With their initial electoral win, the protesters may start a witch hunt to persecute police officers for doing their jobs and thereby create massive demoralization among police ranks. If the protesters succeed in breaking the police that would mean the end of the order in Hong Kong and achievement of the goal of the anti-government forces to destabilize the situation for their own complete victory.

One predicament of the Hong Kong SAR government is the naiveté of many of its politicians who want to appear “balanced” but end up being used by anti-HKSAR and anti-China elements. This was clearly shown in the Brookings Institute interview with Christine Loh on “Hong Kong’s precarious future” (YouTube). While she tried very hard to explain many things in a fair manner, she failed to raise the problem of the West’s interference.

Specifically, Loh failed to raise the “new Cold War” declaration of Jimmy Lai, a major leader and billionaire funder of the Yellow movement, and the “no end game” and “infinity war” announcements of Joshua Wong, both of which can be viewed on YouTube. She also failed to mention the countless meetings and photos of these protest leaders with American political hawks.

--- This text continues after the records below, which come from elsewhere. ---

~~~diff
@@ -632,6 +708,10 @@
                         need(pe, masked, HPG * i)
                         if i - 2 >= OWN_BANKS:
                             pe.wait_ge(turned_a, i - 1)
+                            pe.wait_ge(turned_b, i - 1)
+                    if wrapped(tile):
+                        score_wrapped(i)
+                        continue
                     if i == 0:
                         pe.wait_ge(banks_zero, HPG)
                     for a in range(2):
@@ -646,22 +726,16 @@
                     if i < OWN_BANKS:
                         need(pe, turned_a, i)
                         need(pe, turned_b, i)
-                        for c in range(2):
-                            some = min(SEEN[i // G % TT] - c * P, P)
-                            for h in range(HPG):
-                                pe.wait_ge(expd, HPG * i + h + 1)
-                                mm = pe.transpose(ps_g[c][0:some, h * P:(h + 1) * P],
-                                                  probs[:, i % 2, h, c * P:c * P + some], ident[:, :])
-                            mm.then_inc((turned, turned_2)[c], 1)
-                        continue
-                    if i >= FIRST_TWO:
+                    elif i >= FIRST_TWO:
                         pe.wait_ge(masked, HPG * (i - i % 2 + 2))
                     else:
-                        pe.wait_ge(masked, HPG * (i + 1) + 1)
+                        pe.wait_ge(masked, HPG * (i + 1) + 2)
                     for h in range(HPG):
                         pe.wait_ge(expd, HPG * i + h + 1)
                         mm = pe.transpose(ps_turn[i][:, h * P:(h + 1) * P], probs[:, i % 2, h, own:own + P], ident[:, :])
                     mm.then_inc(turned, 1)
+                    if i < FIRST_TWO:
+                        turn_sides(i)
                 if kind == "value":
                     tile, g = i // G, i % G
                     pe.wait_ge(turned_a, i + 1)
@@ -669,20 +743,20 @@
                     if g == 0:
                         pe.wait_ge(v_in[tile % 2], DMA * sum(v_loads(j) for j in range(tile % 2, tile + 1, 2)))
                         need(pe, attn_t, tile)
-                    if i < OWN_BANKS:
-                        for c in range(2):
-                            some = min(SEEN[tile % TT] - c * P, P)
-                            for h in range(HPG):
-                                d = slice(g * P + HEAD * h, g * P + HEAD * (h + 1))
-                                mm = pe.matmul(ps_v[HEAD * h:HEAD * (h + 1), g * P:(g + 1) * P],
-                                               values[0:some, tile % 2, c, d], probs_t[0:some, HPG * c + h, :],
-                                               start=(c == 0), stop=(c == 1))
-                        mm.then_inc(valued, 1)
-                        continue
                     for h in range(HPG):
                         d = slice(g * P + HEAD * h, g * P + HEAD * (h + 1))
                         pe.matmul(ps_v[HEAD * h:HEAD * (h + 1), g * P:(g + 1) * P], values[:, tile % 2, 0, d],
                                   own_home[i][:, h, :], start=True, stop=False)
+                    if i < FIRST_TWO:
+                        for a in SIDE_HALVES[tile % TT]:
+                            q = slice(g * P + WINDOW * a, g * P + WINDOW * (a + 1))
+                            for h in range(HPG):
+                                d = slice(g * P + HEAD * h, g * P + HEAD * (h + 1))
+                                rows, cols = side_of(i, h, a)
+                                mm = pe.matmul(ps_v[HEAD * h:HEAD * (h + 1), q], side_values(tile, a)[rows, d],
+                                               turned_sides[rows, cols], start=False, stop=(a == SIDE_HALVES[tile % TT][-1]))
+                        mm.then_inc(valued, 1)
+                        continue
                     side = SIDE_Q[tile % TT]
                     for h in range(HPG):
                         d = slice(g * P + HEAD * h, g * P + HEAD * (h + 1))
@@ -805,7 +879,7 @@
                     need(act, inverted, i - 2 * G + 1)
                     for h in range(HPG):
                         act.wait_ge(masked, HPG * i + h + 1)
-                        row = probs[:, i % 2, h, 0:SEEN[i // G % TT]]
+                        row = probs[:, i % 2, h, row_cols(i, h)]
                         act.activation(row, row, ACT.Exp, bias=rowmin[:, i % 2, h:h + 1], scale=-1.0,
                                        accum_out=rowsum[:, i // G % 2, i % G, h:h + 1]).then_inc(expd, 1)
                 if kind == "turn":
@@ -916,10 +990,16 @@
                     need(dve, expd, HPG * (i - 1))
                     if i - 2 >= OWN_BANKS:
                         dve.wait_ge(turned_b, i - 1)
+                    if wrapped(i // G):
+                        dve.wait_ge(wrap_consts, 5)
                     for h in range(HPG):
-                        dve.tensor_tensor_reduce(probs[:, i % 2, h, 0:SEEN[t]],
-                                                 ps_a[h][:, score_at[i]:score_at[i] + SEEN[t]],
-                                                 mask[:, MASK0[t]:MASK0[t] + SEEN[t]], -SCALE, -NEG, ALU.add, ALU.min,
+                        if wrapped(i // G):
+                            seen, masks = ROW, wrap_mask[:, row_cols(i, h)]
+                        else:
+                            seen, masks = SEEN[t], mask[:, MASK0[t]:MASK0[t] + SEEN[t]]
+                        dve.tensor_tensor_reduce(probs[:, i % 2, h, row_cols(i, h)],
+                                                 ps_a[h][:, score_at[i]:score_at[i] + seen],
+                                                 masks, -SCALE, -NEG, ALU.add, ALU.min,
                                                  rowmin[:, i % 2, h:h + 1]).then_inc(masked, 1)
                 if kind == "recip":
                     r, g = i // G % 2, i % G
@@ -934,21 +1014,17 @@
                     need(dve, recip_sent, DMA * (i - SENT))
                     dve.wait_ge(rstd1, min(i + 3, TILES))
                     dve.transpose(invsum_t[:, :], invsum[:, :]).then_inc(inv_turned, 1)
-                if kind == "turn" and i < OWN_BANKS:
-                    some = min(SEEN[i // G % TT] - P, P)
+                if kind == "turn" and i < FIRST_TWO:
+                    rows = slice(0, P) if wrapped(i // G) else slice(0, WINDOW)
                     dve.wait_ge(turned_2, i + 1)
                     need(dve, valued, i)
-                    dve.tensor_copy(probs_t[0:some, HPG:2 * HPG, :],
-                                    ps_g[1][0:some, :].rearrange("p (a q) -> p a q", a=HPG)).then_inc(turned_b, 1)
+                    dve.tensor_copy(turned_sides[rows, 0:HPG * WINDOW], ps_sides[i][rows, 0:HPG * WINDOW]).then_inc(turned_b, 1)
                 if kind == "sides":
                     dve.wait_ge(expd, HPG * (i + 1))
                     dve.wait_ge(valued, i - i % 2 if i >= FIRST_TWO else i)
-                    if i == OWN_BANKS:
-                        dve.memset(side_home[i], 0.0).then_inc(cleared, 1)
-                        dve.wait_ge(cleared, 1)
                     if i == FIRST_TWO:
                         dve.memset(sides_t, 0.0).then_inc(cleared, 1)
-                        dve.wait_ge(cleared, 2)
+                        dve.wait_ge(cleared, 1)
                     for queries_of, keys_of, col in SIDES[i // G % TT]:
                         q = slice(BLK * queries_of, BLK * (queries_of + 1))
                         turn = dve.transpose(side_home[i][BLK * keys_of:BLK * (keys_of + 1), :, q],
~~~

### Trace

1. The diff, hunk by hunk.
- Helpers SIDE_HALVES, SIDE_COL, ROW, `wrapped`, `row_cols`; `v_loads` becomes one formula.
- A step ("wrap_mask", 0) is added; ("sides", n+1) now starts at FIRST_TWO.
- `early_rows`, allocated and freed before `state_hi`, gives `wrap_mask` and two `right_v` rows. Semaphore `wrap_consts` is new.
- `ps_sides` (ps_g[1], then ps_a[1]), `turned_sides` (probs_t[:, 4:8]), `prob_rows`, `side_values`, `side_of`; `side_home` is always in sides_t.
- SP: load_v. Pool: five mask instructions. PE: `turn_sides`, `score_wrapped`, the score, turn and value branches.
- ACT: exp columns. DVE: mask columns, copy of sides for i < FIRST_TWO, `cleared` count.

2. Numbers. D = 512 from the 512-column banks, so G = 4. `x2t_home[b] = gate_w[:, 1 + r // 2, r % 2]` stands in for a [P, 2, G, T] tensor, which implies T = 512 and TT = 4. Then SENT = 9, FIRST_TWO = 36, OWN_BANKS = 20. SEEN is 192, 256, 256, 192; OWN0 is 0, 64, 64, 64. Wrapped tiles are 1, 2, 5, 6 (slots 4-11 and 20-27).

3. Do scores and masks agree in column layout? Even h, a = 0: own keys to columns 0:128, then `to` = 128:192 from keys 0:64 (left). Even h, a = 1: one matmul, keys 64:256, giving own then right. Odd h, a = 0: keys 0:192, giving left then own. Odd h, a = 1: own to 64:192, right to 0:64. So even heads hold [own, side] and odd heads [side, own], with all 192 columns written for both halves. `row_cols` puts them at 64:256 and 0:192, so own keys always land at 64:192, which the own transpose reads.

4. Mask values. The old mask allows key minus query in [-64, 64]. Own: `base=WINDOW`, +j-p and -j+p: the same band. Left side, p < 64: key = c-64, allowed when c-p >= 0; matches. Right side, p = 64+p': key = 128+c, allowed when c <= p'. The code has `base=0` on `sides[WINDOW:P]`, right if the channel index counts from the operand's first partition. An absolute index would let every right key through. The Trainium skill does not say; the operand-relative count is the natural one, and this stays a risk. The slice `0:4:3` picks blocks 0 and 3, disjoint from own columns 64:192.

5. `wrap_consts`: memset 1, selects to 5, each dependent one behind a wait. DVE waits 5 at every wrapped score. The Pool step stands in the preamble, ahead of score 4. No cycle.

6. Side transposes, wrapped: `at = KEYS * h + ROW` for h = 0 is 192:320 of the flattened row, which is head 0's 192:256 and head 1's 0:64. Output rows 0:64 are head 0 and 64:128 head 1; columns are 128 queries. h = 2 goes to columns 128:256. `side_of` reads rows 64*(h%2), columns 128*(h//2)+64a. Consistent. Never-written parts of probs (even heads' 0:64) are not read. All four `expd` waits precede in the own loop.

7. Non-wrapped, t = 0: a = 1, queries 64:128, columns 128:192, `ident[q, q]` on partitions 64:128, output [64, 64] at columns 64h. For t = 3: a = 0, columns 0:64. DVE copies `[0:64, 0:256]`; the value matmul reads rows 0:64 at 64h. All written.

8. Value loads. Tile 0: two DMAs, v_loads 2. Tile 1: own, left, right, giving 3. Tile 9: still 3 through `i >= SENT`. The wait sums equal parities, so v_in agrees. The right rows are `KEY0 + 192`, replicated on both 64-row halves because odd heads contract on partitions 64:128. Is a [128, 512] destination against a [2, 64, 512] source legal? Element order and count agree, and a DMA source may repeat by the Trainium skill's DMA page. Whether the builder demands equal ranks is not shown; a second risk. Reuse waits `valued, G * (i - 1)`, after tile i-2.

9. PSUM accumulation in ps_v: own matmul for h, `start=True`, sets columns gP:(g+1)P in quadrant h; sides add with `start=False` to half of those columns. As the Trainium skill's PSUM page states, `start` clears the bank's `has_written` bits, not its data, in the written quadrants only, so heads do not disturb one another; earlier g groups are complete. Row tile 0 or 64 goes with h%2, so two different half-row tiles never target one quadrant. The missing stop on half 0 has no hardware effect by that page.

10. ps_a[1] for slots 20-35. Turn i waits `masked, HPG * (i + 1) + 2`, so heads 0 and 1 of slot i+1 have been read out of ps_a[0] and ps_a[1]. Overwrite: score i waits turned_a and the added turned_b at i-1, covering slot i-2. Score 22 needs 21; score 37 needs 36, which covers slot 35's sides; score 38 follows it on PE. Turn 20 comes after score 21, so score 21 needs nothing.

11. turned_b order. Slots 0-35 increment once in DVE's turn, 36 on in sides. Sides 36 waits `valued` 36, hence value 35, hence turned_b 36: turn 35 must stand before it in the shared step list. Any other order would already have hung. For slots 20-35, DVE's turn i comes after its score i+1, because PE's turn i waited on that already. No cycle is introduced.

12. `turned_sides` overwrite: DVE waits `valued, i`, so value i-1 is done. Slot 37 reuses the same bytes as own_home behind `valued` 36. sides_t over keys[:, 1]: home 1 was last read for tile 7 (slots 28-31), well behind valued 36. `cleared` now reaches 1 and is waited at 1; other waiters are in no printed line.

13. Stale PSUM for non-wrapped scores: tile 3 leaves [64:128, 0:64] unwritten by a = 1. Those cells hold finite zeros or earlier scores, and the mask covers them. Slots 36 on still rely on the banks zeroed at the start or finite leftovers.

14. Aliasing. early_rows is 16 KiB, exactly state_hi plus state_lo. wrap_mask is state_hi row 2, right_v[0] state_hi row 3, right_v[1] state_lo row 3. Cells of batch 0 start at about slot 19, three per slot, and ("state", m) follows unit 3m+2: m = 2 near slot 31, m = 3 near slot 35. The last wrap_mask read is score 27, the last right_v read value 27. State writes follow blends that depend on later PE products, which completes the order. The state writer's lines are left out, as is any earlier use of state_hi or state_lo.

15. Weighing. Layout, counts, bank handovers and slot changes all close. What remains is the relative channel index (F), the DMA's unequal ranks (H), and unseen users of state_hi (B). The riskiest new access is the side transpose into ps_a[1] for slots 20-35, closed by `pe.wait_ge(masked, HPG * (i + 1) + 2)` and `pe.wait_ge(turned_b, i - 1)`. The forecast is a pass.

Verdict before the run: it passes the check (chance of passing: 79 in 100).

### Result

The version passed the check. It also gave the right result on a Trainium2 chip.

A comprehensive study of the Hong Kong electoral phenomenon would require a book, which many are certainly making now. In this piece, I just wanted to draw attention to the many similarities between the Philippine EDSA-1 experience and the UP “Diliman Commune” and the Hong Kong Yellow protest victory. 

In the Philippines, the mass hysteria ousted one regime and replaced it with the “democracy icon” Corazon C. Aquino. Thirty years of Aquino’s “democracy” followed, but the Philippines only became poorer and chaotic.  Reality finally set in and finally, a poorer and hungrier people, who had become disillusioned with “democracy”, replaced that Yellow icon with an antithetical leader and political philosophy – President Rodrigo R. Duterte.

President Duterte announced his country’s “separation from the United States” and pivoted to China and Russia. He launched a deadly serious anti-illegal drug war, fearing that his country was on the verge of becoming a “narco-state.” But instead of support, the US has dubbed him a “human rights fiend”.  Unfortunately for the US, this “HR fiend” is leading the  Philippines to become the second-best performing economy in the ASEAN with Chinese support.

The persistent dream of the core of the Hong Kong Yellow movement is to be one with Britain and American. This will not happen. Hong Kong is part of China …  and nothing is going to change that. And anyway, it is only a matter of time before both Britain and the US recede into second class powers even as China continues its rise. Eventually, Hong Kong will seek to hitch its star to China as it becomes the biggest economy in the world.

Hong Kong is but one of the “Two Systems” in the “One Country, Two Systems” modality. The current chaos in Hong Kong shows which of the two systems is not working well in serving its people.

The Hong Kong opposition wants badly to duplicate the current Philippine political system. On the other hand, the Philippines is trying to distance itself from the chaotic liberal democracy that it inherited from the Americans to a more disciplined democratic system. How ironic!

(Zaida Reyes is from economic alliance Phil-BRICS [Brazil, Russia, India, China, South Africa] Strategic Studies.)